Still, as any historian should tell you, democracy's run into trouble before. Economic populism and protection swept the world in the late nineteenth century. It was fashionable in the 1950s and 1960s to talk about the aridity of British politics, frozen into two huge blocs of social class alone, and thus unable to adapt to the modern world. Between the wars, as economic crisis after economic crisis smashed into one another, there was much talk in Western Europe and North America of 'expert government', autocracy and scientific management - all in the place of what Parliament and Congress had been wont to do. Across most of the fascist and communist world, there was much cod-philosophical and pseudo-religious talk about the end of history - as organic, determined, historically-validated and above all inevitable rules replaced the merely bourgeois periodic choice of different faces to run the status quo. By June 1940, those self-destructive ideologies had basically carried all before them. That was a far greater crisis than that we face now.
That example actually tells us a lot about human agency. Faced with Depression and fascism, President Roosevelt and Prime Minister Churchill were able to fuse very different personal views into new politics: on the part of the first, a New Deal economics that brought hope and a sense of national purpose, whatever its controversial contribution to actual recovery; and for Churchill, a mystical romantic patriotism that drew on Britons' deep sense of national mission and exceptionalism.

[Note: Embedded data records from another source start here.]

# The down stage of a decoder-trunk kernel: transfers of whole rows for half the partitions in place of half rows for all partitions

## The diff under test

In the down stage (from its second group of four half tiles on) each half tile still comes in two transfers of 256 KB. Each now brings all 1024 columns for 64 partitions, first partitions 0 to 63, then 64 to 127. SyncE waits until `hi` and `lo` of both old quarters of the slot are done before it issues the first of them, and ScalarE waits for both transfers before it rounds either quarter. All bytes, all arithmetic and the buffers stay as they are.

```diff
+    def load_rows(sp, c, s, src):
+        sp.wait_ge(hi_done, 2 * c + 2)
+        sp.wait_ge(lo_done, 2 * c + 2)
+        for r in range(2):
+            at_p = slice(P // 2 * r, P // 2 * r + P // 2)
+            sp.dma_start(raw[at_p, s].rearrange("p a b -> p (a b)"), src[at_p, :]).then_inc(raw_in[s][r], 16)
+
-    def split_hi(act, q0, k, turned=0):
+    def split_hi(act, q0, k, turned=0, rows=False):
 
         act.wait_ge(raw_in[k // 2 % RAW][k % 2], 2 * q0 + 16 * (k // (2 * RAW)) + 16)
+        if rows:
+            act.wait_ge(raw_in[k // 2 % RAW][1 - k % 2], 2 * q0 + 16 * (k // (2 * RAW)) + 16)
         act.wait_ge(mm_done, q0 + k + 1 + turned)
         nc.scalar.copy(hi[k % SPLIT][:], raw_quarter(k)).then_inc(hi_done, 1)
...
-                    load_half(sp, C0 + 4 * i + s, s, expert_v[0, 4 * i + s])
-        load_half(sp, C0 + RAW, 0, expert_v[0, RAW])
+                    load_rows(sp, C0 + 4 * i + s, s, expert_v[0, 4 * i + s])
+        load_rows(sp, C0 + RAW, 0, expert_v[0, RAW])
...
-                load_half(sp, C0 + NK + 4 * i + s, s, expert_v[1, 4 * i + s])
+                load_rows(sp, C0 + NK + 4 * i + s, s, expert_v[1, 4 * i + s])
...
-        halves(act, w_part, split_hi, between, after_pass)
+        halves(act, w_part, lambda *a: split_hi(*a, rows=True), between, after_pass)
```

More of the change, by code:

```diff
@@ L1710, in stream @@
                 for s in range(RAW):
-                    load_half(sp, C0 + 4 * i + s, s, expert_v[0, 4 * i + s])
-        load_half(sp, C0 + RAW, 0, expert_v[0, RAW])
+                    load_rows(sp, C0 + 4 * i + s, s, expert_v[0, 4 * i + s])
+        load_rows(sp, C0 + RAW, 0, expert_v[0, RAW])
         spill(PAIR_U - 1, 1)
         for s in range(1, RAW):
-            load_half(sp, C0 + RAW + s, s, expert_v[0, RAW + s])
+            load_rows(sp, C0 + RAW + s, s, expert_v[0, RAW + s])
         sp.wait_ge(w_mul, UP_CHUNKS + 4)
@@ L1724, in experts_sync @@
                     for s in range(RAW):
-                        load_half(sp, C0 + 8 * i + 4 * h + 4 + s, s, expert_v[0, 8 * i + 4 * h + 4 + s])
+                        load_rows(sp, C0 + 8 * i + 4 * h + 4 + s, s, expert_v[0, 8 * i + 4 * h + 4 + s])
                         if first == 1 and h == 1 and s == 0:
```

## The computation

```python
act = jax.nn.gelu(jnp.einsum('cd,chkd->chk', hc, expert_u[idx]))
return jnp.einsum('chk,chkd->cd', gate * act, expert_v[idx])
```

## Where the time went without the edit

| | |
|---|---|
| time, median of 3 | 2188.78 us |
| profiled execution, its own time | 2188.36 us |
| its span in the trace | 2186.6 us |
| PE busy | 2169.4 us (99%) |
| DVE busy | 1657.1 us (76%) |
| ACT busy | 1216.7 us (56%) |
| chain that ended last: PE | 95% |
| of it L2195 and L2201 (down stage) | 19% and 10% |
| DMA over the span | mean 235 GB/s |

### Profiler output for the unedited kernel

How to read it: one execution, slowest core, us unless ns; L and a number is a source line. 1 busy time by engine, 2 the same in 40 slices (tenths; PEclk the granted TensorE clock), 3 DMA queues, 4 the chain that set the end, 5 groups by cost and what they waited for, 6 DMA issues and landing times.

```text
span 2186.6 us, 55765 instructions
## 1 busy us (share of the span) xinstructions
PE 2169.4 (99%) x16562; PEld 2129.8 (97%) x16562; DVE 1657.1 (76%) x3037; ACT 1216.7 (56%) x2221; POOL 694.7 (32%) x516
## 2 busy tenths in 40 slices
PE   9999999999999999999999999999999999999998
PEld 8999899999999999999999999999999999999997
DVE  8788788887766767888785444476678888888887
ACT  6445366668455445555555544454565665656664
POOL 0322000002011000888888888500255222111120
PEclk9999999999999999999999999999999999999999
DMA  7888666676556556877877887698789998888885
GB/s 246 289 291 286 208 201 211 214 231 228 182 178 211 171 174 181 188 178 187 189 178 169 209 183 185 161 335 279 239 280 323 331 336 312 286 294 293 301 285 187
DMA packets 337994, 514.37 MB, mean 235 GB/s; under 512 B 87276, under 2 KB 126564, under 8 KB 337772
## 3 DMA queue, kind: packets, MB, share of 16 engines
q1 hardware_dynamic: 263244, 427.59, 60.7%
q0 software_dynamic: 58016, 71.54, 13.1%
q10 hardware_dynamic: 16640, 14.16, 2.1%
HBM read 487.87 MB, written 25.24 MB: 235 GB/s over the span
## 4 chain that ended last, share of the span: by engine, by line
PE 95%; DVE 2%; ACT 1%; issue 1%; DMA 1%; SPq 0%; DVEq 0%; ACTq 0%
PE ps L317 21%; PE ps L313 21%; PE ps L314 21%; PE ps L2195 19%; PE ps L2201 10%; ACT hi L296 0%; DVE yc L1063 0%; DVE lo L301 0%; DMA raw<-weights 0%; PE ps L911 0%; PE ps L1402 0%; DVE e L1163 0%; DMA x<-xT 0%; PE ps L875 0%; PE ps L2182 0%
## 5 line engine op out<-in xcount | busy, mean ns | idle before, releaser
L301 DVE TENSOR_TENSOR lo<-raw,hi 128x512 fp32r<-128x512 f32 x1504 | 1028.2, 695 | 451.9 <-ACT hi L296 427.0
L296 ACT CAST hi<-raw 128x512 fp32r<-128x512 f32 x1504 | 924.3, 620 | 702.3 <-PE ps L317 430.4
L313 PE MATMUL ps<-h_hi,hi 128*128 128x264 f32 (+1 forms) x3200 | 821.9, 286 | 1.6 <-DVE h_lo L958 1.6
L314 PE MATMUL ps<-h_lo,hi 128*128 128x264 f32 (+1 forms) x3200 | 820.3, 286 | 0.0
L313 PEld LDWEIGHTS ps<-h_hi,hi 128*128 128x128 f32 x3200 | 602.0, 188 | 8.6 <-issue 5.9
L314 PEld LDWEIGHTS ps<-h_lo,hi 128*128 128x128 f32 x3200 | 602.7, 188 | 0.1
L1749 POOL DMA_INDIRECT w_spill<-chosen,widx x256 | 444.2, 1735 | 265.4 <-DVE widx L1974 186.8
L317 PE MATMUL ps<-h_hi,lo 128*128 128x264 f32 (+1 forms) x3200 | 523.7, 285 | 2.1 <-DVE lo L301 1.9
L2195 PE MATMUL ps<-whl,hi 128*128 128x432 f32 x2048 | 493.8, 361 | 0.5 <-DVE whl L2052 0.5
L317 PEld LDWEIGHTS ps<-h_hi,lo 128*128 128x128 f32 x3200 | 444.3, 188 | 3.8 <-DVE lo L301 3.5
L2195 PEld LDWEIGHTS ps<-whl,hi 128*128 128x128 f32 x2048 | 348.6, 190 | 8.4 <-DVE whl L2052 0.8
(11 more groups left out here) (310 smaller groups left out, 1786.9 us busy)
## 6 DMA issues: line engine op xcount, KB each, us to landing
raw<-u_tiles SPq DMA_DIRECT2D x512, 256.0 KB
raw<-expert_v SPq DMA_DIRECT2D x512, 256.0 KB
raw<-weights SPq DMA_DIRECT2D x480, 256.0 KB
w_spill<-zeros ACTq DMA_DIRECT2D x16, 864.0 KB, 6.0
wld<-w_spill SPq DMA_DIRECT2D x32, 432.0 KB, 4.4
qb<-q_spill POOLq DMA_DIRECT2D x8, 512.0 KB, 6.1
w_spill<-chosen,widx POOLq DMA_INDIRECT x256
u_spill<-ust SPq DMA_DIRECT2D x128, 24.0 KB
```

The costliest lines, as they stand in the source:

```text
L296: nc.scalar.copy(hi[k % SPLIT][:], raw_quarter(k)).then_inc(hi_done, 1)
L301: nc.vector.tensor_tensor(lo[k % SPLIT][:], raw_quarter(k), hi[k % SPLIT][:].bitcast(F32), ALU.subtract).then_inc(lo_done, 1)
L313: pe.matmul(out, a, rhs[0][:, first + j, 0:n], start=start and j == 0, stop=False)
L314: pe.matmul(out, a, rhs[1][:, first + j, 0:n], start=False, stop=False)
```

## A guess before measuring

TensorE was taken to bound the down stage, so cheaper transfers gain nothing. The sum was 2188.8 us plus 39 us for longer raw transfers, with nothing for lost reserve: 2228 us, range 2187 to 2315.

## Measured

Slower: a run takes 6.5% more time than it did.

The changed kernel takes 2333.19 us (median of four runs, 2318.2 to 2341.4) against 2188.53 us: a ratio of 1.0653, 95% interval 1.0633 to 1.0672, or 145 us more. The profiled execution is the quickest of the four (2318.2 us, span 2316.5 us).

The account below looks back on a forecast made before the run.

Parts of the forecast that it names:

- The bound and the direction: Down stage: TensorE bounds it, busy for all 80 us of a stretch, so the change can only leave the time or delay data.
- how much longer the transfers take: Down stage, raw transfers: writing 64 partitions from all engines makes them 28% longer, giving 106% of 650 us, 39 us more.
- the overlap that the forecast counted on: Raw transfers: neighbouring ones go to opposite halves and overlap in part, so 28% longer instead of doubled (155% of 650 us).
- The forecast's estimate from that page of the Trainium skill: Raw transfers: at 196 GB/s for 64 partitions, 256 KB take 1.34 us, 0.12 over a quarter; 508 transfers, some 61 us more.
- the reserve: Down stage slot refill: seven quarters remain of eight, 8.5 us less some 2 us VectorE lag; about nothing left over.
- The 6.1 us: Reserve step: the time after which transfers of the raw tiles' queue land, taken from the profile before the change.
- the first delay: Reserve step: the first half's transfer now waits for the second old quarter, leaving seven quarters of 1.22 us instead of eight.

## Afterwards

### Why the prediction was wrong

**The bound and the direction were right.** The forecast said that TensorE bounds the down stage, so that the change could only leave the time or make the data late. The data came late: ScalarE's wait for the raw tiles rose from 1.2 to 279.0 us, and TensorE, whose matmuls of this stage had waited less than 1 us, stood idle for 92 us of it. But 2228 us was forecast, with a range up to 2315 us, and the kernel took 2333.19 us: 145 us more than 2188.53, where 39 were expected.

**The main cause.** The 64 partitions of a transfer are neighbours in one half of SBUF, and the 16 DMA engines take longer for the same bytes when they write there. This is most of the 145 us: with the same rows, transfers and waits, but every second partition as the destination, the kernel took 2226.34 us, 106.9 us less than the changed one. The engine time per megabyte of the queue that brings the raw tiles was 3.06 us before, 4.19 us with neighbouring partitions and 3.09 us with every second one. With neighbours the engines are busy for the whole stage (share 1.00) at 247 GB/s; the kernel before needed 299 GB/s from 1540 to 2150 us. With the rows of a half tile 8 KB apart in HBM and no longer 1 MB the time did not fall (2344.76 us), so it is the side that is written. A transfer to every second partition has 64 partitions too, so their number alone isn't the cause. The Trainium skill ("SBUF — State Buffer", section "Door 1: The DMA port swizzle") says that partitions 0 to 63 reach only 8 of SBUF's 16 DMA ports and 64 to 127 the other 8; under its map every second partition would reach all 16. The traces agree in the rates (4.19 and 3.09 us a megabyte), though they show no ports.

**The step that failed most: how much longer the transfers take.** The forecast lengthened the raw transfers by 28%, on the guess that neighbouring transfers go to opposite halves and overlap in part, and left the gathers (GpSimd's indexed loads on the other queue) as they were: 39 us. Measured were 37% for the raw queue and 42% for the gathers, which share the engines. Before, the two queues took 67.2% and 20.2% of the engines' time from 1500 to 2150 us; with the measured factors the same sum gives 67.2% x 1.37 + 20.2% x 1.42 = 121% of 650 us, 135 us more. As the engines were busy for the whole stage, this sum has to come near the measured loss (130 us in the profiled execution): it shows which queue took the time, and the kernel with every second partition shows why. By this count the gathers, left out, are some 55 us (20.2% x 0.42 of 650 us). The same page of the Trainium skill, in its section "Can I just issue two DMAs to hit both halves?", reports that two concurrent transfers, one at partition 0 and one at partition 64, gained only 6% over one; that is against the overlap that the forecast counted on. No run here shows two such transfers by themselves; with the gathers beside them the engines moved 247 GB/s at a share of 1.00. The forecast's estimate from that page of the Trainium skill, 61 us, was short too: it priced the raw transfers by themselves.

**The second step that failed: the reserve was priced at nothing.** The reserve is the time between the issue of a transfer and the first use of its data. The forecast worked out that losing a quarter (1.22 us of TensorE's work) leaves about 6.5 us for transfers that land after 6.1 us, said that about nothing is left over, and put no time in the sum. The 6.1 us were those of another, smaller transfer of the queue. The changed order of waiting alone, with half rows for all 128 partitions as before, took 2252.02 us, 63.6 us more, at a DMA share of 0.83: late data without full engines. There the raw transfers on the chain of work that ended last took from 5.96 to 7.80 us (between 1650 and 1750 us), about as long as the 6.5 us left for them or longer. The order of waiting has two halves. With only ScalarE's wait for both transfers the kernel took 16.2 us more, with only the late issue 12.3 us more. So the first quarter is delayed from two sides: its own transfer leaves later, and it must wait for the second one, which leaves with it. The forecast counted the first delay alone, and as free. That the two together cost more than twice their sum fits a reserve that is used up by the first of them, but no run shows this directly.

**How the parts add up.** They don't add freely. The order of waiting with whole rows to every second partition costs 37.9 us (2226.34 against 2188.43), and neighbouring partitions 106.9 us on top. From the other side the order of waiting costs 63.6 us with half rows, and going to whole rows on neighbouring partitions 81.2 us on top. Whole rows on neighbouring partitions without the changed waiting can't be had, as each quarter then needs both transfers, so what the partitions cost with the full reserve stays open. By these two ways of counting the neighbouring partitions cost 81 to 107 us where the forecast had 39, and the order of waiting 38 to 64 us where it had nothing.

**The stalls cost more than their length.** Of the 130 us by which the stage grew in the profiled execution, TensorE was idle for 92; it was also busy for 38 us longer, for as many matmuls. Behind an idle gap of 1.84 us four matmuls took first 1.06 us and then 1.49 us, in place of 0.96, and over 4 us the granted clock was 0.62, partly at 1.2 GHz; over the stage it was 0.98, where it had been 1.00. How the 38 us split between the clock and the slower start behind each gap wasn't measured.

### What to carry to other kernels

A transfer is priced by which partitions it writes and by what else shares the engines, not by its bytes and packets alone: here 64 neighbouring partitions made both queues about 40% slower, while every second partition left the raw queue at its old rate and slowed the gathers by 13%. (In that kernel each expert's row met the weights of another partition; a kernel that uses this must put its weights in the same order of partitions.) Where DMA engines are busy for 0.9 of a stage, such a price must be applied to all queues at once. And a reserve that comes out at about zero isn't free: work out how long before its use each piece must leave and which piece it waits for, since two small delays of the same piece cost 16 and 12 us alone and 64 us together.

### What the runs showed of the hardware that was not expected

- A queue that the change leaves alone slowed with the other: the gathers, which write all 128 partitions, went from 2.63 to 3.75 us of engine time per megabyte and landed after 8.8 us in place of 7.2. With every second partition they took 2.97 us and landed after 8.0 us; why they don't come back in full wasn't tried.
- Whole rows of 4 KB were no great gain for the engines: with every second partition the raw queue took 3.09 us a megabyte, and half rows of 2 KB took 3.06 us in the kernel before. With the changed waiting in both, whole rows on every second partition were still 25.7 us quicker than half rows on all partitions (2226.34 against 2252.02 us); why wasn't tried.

Democracy's ever-adaptive synapses may perform the same function again, without the need for such a crisis to speed up the process of adjustment. Somewhere, there's probably a programmer with a good alternative to the social media algorithms that point us in the main to opinions we're already going to like. One day, Putinism's appeal to Left and Right will be seen as the tawdry opportunism it really is. The ranks of American Republicans probably contain a socially liberal Justin Trudeau type, who will march his or her party back towards Reaganesque optimism and the sunny uplands of the world as it is, not as it seems in the fevered imagination of alt-right conspiracies. British Labour will one day find new ideas, fusing together social justice and economic efficiency as did the New Liberals when they read Hobson and Hobhouse, or when Harold Wilson began to promote the application of science and technology as the way to a better society. And so on.
So, yes, 'western' democracy is labouring low indeed in the water - for now. Its challengers, both internal and external, are strong, confident, loud and well-organised. They have the wind at their backs. But representative democracy, the rule of law and the liberal public sphere have met and surmounted much greater challenges. It would be very, very foolish indeed to bet against them doing so again.